## Dataset entries
_ _ _ _ _ _ _

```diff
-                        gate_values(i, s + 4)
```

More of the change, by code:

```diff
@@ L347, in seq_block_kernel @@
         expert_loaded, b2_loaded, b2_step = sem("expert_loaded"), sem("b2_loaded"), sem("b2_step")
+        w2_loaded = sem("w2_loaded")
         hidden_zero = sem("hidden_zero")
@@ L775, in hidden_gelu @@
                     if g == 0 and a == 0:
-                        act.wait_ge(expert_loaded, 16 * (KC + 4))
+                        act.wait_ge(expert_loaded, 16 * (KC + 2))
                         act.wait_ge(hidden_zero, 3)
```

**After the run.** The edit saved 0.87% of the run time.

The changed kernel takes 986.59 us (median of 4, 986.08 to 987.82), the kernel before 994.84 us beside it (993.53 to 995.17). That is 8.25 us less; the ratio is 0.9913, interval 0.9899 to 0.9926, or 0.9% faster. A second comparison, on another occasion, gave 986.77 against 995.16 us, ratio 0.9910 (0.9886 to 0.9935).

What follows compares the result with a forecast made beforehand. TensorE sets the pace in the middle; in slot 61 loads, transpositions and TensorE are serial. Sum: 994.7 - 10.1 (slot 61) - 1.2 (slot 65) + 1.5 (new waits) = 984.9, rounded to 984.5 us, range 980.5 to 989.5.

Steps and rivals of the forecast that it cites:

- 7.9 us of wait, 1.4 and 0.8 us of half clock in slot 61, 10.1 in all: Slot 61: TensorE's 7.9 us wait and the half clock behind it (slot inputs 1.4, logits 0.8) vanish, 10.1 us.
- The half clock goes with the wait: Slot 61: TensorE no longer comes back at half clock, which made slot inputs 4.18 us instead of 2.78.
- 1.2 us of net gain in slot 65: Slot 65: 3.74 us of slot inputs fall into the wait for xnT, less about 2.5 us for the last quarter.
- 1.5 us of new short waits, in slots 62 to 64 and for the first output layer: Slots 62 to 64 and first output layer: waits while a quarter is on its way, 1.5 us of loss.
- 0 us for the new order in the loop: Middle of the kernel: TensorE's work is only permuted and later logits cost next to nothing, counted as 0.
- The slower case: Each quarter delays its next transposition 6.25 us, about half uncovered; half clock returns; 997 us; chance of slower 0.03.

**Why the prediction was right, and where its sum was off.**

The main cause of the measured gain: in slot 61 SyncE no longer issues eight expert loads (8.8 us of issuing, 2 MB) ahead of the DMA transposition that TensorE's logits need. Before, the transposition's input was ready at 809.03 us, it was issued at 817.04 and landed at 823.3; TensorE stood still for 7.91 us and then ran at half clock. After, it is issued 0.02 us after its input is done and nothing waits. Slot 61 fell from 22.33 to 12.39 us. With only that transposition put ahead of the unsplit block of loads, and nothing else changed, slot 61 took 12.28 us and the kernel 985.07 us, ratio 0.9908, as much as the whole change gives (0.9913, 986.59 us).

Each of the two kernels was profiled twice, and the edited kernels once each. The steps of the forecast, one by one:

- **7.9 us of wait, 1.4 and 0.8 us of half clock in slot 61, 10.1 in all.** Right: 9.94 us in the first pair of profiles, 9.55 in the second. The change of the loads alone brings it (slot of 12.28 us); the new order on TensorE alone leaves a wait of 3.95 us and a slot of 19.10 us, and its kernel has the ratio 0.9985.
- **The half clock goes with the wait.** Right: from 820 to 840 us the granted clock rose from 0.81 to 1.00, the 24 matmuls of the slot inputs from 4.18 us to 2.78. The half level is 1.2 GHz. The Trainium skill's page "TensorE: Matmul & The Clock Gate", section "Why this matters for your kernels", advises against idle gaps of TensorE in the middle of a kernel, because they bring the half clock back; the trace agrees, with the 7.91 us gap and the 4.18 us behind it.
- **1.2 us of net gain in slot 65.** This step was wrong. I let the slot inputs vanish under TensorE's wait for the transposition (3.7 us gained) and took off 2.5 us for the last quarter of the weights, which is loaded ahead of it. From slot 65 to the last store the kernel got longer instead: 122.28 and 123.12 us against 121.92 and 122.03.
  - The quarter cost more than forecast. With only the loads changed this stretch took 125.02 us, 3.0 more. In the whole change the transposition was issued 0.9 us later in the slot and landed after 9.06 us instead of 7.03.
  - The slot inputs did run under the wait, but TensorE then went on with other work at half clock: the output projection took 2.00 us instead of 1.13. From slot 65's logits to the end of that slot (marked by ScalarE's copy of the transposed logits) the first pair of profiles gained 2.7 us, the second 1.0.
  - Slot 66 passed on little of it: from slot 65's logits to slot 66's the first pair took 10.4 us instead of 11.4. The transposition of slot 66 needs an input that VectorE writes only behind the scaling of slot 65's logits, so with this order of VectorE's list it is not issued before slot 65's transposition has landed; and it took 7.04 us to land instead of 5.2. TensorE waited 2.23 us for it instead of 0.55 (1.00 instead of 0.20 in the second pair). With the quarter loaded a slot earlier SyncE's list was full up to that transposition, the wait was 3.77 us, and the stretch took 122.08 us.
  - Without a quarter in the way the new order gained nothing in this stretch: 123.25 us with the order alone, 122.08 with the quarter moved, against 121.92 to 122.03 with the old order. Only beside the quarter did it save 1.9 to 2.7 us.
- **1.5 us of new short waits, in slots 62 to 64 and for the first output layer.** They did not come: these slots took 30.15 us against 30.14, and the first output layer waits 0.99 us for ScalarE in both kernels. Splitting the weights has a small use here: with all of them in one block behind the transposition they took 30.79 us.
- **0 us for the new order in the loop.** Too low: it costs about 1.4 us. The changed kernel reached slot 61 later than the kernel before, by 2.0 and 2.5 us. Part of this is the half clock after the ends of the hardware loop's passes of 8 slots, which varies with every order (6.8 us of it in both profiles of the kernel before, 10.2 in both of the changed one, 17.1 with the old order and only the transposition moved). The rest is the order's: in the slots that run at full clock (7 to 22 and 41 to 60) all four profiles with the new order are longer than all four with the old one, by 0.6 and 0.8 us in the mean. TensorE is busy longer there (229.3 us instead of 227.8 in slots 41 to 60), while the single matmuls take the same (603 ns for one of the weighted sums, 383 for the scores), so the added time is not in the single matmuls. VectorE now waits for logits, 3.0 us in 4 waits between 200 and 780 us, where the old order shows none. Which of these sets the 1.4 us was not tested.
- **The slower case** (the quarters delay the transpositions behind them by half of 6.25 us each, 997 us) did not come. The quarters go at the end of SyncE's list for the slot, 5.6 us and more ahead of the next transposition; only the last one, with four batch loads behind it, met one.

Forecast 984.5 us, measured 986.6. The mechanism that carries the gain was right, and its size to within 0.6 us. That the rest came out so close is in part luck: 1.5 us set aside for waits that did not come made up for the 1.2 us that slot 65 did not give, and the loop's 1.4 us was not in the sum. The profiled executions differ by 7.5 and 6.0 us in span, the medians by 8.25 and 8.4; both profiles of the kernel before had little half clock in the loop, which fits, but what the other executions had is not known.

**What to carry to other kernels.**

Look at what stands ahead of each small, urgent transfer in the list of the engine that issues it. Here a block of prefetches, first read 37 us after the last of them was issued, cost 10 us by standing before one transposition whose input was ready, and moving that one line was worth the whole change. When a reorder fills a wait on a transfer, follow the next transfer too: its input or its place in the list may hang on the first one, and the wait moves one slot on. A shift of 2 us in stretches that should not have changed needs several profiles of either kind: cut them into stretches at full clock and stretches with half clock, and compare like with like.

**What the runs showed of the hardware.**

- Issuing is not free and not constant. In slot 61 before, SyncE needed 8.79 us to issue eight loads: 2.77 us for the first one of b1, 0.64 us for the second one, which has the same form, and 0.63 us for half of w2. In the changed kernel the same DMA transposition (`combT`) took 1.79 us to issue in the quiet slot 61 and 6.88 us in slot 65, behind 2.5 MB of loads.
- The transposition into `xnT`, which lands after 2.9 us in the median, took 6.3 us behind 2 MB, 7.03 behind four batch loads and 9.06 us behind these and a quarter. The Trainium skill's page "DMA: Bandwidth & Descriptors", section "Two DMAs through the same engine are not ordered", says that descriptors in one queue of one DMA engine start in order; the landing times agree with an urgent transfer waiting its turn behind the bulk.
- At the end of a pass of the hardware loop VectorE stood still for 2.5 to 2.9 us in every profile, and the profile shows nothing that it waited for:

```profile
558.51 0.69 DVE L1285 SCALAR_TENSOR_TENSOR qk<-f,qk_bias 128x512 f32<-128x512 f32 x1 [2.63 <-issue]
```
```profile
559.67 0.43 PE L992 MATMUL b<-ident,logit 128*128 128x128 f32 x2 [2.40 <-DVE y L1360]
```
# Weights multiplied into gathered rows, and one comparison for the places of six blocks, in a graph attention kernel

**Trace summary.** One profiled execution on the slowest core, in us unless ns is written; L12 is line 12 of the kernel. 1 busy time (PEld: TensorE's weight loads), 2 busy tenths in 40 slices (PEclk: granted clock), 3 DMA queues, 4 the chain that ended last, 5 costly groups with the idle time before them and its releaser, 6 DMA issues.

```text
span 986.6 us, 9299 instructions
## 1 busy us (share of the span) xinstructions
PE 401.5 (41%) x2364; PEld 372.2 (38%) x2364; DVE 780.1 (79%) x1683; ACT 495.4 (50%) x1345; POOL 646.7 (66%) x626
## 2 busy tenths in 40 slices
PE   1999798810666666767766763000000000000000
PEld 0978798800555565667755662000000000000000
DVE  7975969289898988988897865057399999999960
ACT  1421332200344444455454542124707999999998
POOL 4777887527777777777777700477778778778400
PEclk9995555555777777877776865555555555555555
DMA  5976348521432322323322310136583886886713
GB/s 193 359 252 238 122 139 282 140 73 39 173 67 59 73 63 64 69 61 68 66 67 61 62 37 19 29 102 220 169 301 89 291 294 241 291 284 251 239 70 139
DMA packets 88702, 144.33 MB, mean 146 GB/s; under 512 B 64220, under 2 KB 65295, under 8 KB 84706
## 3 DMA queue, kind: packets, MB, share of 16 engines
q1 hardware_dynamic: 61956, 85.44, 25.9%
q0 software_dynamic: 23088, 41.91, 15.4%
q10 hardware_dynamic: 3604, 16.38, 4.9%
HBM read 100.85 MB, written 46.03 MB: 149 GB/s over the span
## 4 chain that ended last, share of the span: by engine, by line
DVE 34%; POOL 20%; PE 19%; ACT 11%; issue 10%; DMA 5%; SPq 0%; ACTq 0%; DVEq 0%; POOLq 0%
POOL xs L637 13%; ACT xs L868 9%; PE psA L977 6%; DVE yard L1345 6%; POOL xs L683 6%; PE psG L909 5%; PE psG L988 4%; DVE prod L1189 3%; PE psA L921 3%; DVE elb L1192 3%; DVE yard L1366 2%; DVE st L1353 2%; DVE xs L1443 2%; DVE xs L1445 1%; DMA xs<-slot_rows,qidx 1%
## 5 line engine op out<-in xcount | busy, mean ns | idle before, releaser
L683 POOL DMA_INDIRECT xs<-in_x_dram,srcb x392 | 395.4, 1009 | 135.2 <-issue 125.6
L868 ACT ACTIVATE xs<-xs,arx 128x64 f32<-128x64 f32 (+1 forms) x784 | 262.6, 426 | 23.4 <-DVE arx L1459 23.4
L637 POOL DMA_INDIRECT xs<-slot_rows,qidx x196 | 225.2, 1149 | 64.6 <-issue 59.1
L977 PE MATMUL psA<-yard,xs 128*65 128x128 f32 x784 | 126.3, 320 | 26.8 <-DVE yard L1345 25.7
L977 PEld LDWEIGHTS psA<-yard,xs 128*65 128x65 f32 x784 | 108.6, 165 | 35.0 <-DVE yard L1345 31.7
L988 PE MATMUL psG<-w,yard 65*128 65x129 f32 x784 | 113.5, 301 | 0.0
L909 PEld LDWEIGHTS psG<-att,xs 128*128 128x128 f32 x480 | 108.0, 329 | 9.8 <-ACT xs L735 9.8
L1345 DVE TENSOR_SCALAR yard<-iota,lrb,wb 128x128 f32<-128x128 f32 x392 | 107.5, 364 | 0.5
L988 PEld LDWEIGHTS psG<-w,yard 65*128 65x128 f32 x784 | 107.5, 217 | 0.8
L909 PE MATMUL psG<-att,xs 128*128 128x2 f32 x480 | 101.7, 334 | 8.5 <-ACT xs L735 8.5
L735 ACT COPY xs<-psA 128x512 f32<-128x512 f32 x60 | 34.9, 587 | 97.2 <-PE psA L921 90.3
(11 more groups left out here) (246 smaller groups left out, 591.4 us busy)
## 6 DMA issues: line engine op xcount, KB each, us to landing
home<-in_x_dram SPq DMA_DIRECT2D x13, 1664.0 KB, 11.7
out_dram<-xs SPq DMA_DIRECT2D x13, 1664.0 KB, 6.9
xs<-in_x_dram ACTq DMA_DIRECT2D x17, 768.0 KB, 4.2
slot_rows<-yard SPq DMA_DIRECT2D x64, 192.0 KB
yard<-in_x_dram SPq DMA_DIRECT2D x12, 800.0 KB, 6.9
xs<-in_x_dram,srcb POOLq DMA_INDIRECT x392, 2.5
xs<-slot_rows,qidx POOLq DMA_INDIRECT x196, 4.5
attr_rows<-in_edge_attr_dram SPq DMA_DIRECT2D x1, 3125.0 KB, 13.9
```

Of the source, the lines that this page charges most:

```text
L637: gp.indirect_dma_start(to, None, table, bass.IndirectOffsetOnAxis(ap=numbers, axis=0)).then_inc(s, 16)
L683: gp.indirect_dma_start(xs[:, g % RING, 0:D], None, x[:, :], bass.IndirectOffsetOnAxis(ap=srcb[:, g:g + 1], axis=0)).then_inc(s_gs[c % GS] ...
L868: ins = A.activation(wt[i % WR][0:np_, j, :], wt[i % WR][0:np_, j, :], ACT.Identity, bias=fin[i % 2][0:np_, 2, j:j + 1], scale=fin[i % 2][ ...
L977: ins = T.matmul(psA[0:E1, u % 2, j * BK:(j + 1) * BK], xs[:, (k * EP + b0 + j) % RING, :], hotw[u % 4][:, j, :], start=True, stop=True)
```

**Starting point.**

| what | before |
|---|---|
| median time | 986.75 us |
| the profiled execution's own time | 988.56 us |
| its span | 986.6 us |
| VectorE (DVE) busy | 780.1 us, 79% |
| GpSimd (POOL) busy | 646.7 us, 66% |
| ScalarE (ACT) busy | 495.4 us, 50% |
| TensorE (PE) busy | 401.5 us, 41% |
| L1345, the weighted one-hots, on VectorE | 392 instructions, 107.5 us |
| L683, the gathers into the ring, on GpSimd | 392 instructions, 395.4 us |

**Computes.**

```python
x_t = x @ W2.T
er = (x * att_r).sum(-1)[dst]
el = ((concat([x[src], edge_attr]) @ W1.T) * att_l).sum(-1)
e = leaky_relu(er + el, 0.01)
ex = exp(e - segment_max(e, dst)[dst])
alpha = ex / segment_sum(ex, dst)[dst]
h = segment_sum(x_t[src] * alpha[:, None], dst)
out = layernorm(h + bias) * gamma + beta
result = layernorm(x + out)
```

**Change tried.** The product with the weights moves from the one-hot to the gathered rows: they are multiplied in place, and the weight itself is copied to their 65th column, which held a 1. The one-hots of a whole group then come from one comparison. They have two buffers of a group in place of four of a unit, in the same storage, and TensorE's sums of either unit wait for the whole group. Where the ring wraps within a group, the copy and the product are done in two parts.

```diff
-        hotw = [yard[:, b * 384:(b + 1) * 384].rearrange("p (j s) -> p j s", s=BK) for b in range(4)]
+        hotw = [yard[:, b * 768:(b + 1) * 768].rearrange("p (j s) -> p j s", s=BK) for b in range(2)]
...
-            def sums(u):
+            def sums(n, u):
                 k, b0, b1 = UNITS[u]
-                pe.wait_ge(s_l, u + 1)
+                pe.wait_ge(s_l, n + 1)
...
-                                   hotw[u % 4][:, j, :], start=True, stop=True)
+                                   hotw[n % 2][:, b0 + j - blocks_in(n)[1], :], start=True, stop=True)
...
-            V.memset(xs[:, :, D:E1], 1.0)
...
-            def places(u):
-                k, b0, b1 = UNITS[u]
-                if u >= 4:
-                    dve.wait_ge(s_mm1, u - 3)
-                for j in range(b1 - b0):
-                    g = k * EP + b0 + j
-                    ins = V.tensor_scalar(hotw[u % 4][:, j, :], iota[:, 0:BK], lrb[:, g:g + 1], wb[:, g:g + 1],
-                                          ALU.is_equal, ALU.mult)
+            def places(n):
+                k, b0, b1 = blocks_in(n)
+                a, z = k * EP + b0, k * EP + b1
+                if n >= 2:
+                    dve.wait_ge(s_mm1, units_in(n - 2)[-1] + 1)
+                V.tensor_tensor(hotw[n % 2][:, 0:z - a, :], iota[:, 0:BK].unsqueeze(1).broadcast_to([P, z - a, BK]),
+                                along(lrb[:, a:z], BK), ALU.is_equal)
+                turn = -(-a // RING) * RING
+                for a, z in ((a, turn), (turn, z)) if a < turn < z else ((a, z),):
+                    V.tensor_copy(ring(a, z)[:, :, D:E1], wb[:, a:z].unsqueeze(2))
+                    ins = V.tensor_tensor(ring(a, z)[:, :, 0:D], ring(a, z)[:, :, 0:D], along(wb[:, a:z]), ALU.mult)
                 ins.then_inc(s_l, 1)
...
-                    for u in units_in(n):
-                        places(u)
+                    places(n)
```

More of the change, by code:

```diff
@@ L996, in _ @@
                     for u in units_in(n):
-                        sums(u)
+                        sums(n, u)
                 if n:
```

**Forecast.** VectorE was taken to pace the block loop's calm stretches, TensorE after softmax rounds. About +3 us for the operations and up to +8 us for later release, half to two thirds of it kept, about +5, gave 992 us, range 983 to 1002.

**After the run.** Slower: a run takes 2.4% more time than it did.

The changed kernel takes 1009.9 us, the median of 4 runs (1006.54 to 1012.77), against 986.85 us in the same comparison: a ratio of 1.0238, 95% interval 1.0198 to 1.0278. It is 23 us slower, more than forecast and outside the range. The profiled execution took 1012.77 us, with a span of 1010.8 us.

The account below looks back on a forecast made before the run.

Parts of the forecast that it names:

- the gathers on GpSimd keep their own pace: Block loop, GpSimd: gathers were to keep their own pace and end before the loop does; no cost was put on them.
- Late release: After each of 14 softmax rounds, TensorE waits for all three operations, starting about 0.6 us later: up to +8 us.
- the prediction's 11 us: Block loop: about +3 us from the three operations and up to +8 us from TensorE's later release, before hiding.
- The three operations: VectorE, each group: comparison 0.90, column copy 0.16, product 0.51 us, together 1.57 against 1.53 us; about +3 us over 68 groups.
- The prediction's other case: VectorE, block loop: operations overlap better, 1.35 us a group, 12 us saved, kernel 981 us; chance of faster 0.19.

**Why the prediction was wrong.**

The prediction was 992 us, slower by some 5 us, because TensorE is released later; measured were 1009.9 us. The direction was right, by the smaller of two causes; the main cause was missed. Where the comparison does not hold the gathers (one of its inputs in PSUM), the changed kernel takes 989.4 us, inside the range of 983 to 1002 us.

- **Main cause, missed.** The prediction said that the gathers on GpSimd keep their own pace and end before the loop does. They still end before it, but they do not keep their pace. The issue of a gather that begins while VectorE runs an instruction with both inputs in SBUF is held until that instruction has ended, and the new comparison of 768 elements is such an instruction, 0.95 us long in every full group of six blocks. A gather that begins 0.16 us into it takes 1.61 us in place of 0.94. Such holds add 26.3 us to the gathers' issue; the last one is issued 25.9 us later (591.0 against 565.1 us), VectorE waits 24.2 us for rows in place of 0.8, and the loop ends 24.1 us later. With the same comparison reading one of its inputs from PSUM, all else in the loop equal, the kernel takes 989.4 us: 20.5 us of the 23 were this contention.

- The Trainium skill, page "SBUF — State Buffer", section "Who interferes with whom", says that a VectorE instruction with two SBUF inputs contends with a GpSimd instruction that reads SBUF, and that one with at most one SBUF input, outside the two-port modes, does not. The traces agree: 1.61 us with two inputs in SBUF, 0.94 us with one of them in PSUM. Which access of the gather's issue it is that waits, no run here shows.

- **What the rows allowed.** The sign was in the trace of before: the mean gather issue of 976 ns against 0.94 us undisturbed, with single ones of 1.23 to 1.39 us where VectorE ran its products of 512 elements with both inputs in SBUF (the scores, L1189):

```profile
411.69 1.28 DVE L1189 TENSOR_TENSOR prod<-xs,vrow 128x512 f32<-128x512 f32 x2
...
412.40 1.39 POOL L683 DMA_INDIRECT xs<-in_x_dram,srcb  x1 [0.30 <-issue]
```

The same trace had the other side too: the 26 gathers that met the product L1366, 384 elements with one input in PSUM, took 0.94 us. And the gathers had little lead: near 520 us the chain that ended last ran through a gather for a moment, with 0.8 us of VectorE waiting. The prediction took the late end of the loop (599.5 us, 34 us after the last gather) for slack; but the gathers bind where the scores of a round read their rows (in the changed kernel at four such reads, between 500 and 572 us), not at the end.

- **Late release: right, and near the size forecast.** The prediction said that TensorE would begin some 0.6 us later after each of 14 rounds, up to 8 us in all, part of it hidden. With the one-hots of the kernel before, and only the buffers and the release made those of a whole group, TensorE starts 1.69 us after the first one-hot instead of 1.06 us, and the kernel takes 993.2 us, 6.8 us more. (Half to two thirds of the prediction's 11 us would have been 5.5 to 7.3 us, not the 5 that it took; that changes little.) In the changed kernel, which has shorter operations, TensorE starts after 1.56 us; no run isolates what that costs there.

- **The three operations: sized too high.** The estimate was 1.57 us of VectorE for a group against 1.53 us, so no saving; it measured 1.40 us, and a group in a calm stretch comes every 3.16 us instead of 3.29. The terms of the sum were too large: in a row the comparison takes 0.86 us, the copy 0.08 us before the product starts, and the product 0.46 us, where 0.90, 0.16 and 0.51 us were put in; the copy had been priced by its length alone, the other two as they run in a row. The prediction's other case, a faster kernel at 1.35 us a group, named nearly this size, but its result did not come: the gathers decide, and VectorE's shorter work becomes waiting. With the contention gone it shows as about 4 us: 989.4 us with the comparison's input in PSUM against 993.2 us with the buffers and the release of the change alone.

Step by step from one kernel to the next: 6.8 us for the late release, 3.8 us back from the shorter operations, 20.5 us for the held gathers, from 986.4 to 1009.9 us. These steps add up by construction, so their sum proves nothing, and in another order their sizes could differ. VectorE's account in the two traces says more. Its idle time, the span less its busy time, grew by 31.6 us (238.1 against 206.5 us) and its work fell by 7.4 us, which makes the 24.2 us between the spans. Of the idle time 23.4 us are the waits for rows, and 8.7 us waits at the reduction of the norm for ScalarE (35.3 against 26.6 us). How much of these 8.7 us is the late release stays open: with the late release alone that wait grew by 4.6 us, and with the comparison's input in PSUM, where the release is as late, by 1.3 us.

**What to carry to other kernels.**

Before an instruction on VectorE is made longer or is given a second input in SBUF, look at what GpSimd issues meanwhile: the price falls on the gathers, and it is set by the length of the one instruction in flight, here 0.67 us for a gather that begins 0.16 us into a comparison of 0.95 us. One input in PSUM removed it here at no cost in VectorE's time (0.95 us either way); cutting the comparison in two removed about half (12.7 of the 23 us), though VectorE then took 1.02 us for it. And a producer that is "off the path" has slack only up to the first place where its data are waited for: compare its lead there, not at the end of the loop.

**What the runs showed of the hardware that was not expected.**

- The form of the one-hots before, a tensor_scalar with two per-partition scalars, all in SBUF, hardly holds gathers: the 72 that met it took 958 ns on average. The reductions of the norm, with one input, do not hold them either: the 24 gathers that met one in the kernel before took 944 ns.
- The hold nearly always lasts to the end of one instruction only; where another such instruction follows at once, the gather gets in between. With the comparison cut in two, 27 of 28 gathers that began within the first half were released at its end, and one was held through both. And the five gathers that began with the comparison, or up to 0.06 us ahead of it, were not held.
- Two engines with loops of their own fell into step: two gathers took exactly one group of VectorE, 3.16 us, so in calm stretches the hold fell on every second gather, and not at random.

_ _ _ _ _ _ _

## Required action
State how many lines of the entries include the word "beside", giving that number by itself.

## Result
2